另一個小校“騰”地站起身,拍著胸脯喊:“將軍何懼?先前對陣後金,他們的鐵浮屠咱們都殺穿了,更何況這區區兩千土司兵!”
這話戳中了楊四的興頭,他抓起案上的酒壇,仰頭灌了一大口,酒液順著嘴角往下淌。“說得對!後金鐵浮屠都擋不住咱們,還怕這兩千土雞瓦狗?”他又給自己斟了杯,酒氣裹著熱氣往上冒,“走!不喝了,整兵!”
不多時,帥帳外已列好五百鐵騎。
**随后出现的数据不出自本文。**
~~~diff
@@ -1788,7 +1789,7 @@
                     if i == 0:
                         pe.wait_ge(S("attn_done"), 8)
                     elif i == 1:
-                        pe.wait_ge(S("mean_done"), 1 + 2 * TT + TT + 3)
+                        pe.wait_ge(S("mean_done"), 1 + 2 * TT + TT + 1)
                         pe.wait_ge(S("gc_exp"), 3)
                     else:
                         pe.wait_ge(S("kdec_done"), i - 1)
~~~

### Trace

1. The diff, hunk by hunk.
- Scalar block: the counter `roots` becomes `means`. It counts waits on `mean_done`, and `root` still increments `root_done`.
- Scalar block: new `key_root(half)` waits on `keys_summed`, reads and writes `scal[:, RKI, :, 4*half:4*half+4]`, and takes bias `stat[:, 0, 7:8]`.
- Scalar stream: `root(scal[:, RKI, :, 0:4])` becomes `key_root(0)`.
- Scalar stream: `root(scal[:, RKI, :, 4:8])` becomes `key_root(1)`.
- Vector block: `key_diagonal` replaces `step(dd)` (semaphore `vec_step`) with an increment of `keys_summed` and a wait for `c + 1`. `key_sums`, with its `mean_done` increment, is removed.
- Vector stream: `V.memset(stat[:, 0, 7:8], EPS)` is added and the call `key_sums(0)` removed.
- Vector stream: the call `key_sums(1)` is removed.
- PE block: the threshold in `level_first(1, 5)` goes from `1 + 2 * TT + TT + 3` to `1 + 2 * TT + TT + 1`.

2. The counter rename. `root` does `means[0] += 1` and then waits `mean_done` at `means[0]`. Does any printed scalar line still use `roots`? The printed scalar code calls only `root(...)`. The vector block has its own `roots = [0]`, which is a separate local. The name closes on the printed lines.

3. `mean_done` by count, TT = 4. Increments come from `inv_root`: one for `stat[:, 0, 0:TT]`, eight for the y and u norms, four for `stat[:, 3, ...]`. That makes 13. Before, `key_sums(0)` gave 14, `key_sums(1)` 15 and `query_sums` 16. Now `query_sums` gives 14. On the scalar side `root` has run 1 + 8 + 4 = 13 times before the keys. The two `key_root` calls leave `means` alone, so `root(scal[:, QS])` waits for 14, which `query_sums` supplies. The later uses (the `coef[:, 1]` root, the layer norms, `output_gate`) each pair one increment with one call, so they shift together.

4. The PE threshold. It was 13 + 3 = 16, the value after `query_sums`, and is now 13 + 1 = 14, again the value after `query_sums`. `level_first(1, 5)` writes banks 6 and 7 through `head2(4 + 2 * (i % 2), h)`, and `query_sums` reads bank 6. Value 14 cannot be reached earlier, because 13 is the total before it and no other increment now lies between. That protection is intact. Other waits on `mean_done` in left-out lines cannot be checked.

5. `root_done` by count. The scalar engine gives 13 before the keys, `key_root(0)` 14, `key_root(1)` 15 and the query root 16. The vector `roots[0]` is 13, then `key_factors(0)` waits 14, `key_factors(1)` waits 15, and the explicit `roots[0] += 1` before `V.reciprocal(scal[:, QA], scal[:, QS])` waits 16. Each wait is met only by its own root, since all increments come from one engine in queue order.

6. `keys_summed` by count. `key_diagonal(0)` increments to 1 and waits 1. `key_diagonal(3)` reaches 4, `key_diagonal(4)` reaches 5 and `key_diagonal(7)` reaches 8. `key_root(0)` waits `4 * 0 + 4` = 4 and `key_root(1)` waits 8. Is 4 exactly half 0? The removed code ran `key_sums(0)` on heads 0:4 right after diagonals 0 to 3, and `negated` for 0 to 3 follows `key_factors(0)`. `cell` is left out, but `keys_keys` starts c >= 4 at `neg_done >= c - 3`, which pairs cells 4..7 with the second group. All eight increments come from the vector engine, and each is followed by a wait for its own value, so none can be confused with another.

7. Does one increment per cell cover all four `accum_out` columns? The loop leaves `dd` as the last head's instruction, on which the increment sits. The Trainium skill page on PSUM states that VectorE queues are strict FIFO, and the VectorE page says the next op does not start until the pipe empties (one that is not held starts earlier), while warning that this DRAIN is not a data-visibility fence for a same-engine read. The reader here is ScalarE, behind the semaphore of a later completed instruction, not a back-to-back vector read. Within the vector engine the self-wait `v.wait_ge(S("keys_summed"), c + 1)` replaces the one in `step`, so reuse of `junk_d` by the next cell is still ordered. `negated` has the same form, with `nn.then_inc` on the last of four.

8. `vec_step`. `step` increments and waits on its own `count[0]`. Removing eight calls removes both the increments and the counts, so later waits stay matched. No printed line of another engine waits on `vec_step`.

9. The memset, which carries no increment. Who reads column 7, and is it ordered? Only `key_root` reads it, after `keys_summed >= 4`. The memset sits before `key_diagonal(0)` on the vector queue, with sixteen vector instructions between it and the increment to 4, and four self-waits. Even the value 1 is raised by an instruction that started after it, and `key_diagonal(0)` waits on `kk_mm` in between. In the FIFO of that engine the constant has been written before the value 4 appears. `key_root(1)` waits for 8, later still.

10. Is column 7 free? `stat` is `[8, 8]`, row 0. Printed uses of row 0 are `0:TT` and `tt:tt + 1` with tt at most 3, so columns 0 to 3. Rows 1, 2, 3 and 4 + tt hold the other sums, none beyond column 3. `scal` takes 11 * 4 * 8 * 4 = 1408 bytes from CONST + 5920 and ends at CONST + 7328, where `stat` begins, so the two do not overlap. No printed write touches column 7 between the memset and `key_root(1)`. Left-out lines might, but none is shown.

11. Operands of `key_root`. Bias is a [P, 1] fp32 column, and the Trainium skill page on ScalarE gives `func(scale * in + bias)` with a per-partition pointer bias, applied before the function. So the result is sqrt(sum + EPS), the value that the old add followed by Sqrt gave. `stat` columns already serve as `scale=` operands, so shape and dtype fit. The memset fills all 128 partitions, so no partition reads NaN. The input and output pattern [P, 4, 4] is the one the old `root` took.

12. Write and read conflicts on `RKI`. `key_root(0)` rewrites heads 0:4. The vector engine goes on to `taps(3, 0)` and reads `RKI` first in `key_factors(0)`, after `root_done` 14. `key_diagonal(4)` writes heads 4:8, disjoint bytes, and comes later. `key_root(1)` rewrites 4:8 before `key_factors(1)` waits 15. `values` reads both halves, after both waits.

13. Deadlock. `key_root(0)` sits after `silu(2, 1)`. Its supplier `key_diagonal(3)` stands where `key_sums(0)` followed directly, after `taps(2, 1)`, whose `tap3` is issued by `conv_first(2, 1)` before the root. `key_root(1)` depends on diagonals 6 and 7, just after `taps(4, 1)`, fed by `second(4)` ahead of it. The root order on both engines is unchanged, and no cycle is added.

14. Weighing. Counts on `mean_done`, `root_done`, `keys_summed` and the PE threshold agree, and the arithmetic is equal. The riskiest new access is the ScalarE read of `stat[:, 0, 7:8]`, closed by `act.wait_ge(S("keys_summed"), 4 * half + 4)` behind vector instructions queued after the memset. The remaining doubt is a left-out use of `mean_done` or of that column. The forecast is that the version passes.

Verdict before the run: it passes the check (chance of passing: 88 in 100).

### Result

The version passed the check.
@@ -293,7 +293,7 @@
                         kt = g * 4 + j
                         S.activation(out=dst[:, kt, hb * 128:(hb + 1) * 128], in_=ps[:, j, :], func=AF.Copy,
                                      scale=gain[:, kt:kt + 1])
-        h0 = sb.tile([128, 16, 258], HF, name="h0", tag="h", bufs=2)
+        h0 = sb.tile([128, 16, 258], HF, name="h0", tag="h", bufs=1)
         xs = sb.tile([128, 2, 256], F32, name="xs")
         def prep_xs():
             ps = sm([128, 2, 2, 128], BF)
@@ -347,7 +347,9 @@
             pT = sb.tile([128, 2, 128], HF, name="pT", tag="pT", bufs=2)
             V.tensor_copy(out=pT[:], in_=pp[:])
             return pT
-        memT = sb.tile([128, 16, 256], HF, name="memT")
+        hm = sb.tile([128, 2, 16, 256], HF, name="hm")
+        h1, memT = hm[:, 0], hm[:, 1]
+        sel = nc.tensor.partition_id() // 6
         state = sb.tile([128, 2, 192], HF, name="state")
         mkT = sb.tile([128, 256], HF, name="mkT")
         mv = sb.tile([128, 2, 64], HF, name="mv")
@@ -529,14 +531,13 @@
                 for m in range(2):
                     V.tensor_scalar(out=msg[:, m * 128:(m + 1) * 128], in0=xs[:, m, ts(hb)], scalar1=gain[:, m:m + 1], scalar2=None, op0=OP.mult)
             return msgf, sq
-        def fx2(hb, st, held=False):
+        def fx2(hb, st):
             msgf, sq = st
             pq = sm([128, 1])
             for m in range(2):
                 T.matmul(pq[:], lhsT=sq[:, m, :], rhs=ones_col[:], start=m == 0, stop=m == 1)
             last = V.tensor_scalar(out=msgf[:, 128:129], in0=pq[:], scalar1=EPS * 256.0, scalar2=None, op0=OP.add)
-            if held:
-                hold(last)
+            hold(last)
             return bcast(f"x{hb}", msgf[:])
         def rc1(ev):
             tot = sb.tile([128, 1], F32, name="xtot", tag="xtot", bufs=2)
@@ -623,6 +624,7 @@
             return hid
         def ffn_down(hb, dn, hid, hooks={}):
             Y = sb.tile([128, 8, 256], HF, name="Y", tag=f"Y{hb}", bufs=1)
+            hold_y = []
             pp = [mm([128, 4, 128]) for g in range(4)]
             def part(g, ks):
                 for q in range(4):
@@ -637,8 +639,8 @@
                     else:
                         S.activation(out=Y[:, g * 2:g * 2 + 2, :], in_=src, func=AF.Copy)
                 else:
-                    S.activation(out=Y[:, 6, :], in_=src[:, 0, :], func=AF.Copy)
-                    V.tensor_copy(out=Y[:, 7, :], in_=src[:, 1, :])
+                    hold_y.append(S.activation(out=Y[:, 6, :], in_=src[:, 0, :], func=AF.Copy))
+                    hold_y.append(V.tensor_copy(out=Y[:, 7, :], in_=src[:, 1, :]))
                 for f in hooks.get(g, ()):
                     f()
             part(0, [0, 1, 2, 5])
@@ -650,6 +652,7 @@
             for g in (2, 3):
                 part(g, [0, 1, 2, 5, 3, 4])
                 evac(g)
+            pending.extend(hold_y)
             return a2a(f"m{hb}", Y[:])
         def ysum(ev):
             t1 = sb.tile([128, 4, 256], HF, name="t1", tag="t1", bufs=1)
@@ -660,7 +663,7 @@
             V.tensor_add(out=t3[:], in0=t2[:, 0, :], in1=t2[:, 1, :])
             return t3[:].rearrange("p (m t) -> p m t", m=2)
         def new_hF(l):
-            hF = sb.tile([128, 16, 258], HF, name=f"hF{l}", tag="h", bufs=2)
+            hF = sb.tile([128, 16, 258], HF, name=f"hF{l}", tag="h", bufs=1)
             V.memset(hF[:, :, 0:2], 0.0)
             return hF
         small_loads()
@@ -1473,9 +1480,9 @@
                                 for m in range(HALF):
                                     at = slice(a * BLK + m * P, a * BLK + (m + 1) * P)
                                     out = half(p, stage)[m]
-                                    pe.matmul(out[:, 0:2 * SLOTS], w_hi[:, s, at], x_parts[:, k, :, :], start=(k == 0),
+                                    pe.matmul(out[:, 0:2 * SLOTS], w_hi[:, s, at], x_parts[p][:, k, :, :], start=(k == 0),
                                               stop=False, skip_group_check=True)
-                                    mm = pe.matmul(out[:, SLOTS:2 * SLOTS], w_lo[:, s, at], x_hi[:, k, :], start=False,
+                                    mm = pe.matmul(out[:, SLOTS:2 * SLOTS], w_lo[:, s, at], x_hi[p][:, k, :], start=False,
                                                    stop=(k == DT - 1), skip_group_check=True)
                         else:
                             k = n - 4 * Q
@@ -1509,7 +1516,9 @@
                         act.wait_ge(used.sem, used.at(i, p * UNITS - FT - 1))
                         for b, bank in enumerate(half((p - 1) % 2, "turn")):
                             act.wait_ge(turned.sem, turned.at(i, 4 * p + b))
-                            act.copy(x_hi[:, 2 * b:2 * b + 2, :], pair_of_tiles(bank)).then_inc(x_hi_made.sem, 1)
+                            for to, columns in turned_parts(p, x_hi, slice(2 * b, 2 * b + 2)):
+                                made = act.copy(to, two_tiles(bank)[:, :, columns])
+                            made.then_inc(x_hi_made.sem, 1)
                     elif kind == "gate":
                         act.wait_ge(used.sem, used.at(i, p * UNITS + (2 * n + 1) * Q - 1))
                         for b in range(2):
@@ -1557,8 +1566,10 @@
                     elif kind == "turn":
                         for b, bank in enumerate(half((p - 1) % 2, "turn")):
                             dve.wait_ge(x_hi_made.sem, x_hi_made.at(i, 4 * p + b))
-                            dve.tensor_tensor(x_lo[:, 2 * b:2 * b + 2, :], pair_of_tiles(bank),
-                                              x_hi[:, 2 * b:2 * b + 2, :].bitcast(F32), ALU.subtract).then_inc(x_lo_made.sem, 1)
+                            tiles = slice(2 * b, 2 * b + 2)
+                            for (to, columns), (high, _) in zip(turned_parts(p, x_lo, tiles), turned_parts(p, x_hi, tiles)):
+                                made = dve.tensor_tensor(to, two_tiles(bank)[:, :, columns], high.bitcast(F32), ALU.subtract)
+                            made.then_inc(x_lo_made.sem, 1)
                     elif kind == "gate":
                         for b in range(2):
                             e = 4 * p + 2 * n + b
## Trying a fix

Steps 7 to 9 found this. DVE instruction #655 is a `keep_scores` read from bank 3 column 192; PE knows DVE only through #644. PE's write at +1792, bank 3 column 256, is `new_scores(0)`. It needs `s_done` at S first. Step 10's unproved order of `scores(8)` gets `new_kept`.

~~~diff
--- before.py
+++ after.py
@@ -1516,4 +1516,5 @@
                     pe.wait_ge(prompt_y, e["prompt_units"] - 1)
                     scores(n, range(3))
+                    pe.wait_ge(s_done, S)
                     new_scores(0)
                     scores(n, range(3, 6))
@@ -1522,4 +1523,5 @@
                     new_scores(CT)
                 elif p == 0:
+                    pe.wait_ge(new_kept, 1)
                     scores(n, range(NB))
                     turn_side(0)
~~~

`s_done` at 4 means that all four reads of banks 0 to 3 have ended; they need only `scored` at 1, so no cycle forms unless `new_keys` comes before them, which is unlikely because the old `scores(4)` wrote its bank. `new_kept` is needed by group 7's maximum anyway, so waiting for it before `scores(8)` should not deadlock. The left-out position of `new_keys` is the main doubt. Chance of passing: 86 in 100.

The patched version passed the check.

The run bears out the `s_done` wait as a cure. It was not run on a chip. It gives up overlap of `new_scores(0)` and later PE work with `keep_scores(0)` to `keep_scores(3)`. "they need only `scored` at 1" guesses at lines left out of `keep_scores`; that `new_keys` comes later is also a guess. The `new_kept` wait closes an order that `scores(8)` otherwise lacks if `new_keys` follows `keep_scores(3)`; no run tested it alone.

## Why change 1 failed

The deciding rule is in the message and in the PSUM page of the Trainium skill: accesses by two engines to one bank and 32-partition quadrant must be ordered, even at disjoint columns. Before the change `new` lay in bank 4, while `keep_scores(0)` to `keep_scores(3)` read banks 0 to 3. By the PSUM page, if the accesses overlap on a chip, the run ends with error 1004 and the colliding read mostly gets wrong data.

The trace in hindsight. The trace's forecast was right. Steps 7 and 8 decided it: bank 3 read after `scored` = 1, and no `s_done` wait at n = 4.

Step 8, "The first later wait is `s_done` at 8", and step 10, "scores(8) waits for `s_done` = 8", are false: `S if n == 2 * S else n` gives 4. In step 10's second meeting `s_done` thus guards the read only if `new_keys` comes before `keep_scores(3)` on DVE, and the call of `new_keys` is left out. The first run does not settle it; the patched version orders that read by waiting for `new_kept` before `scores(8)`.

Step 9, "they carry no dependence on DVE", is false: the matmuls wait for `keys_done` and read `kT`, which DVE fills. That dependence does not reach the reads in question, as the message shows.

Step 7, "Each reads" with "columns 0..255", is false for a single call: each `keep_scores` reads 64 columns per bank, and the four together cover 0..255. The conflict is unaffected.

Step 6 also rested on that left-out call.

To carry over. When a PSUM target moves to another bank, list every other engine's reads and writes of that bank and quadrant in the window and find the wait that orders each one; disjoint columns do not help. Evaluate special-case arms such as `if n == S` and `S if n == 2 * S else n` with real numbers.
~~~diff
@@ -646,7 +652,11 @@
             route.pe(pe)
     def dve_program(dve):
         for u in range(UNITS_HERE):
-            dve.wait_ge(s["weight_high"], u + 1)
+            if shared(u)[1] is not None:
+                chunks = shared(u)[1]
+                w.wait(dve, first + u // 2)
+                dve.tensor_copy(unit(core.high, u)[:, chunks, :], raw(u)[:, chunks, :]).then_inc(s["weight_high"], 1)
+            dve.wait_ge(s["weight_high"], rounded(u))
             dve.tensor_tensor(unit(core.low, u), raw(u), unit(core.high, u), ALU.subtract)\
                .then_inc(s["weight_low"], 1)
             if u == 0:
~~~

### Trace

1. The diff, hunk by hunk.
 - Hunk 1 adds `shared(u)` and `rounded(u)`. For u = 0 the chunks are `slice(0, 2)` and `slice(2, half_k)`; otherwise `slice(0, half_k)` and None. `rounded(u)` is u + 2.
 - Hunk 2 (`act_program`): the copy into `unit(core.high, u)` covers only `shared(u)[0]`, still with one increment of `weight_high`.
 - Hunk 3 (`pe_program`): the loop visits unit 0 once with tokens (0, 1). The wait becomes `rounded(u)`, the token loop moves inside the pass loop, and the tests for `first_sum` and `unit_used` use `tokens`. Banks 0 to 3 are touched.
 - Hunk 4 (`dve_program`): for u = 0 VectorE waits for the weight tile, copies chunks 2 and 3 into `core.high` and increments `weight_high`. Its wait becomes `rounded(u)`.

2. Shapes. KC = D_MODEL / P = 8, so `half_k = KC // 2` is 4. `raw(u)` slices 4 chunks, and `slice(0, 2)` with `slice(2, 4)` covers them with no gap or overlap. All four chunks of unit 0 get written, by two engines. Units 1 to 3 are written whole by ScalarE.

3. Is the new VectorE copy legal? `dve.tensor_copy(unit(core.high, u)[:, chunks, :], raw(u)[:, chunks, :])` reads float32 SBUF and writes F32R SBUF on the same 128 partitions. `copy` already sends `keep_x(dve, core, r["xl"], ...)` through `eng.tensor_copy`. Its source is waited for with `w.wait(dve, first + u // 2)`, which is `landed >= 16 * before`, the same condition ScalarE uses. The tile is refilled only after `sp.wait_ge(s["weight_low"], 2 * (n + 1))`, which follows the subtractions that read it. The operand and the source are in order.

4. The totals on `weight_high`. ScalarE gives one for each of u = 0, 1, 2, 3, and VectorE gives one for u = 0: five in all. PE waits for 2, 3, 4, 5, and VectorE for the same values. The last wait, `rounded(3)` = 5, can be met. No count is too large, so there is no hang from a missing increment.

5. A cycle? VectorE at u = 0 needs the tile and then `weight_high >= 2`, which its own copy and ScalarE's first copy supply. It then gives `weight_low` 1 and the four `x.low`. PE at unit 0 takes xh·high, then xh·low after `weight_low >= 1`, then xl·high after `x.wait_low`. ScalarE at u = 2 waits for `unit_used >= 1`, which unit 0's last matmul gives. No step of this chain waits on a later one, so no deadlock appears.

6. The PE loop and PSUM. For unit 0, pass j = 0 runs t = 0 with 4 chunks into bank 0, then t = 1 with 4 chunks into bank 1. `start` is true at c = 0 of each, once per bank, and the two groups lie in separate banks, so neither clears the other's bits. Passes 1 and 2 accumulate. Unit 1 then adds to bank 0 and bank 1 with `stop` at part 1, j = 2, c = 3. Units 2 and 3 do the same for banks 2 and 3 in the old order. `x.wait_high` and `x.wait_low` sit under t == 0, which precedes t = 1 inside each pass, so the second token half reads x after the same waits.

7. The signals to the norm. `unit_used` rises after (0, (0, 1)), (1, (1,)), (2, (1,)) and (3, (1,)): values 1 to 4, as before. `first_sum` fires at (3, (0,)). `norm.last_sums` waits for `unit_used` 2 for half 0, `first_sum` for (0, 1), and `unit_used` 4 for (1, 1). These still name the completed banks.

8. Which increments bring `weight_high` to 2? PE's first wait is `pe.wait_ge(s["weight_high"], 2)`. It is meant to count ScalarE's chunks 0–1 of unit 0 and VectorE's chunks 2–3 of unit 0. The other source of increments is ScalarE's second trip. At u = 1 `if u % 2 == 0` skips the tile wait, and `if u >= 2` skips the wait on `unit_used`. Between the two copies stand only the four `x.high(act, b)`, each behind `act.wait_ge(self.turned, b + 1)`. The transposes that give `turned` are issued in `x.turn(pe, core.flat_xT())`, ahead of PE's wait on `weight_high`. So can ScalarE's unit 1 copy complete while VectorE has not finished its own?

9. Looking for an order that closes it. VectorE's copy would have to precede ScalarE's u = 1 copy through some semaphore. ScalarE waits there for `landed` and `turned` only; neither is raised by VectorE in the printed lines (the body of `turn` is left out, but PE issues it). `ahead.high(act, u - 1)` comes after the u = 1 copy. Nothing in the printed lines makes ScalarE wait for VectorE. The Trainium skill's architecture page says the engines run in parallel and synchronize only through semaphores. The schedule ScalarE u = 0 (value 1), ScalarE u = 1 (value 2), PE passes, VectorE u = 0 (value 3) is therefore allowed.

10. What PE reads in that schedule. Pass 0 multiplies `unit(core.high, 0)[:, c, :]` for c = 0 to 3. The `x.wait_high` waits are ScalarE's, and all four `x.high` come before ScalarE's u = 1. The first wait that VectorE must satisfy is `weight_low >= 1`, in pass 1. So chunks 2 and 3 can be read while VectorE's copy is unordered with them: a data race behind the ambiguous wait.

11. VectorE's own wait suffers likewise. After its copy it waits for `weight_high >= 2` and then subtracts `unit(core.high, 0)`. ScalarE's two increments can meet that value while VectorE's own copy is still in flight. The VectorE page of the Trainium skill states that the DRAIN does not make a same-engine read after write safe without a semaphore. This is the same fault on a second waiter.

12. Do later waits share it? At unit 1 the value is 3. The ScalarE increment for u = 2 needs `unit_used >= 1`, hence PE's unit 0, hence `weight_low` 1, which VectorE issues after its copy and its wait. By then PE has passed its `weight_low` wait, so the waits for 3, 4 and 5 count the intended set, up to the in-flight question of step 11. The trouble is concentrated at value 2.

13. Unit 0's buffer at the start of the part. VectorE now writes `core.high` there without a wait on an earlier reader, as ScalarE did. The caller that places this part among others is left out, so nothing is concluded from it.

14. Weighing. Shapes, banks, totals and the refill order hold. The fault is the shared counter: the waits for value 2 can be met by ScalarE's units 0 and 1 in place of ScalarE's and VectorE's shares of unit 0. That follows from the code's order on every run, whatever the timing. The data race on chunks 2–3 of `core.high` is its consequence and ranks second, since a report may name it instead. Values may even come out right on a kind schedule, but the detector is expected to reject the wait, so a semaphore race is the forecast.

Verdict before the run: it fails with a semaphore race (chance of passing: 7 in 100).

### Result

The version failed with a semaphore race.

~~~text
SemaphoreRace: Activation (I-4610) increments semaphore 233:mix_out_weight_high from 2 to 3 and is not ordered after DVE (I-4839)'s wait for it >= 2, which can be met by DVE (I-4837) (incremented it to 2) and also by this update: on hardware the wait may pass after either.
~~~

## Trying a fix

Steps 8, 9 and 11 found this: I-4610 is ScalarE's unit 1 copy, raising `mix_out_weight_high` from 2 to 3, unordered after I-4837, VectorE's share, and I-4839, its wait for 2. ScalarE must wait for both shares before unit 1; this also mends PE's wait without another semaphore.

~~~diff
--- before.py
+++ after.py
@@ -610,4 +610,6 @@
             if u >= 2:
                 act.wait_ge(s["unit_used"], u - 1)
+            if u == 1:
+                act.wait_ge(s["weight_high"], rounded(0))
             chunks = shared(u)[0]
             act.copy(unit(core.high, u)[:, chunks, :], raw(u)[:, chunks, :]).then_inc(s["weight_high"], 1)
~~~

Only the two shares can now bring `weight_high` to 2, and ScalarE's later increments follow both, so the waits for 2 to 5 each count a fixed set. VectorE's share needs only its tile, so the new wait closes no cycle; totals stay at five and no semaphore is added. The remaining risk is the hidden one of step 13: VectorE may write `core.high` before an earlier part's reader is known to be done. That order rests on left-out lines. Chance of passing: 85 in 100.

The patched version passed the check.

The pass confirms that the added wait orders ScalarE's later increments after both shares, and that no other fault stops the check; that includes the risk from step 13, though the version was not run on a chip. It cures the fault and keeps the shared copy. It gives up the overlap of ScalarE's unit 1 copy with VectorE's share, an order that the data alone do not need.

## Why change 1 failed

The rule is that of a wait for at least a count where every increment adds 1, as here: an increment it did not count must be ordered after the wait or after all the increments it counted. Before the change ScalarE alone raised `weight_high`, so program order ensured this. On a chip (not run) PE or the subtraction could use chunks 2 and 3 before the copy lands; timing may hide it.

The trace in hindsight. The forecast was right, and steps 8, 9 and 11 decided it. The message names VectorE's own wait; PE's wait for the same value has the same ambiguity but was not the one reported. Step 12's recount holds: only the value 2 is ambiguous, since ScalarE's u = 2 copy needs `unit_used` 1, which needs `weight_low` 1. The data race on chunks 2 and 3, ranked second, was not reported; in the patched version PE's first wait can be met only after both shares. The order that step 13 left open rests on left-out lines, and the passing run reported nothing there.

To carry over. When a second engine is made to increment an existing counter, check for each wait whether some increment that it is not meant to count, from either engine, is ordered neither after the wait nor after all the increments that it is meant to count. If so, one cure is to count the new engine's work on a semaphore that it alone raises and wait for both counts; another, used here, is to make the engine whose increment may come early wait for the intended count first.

楊四翻身上馬,白袍銀甲在雪地裡亮得晃眼,左手拎著那杆镔鐵銀槍——槍身泛著冷冽的金屬光,槍尖凝著雪粒,比周遭的寒風還刺骨。他扭頭衝身後將士笑:“派個小校去叫陣,咱們不搞虛的——必須在大哥前頭拿下北坡,讓他晚上請咱們喝好酒!”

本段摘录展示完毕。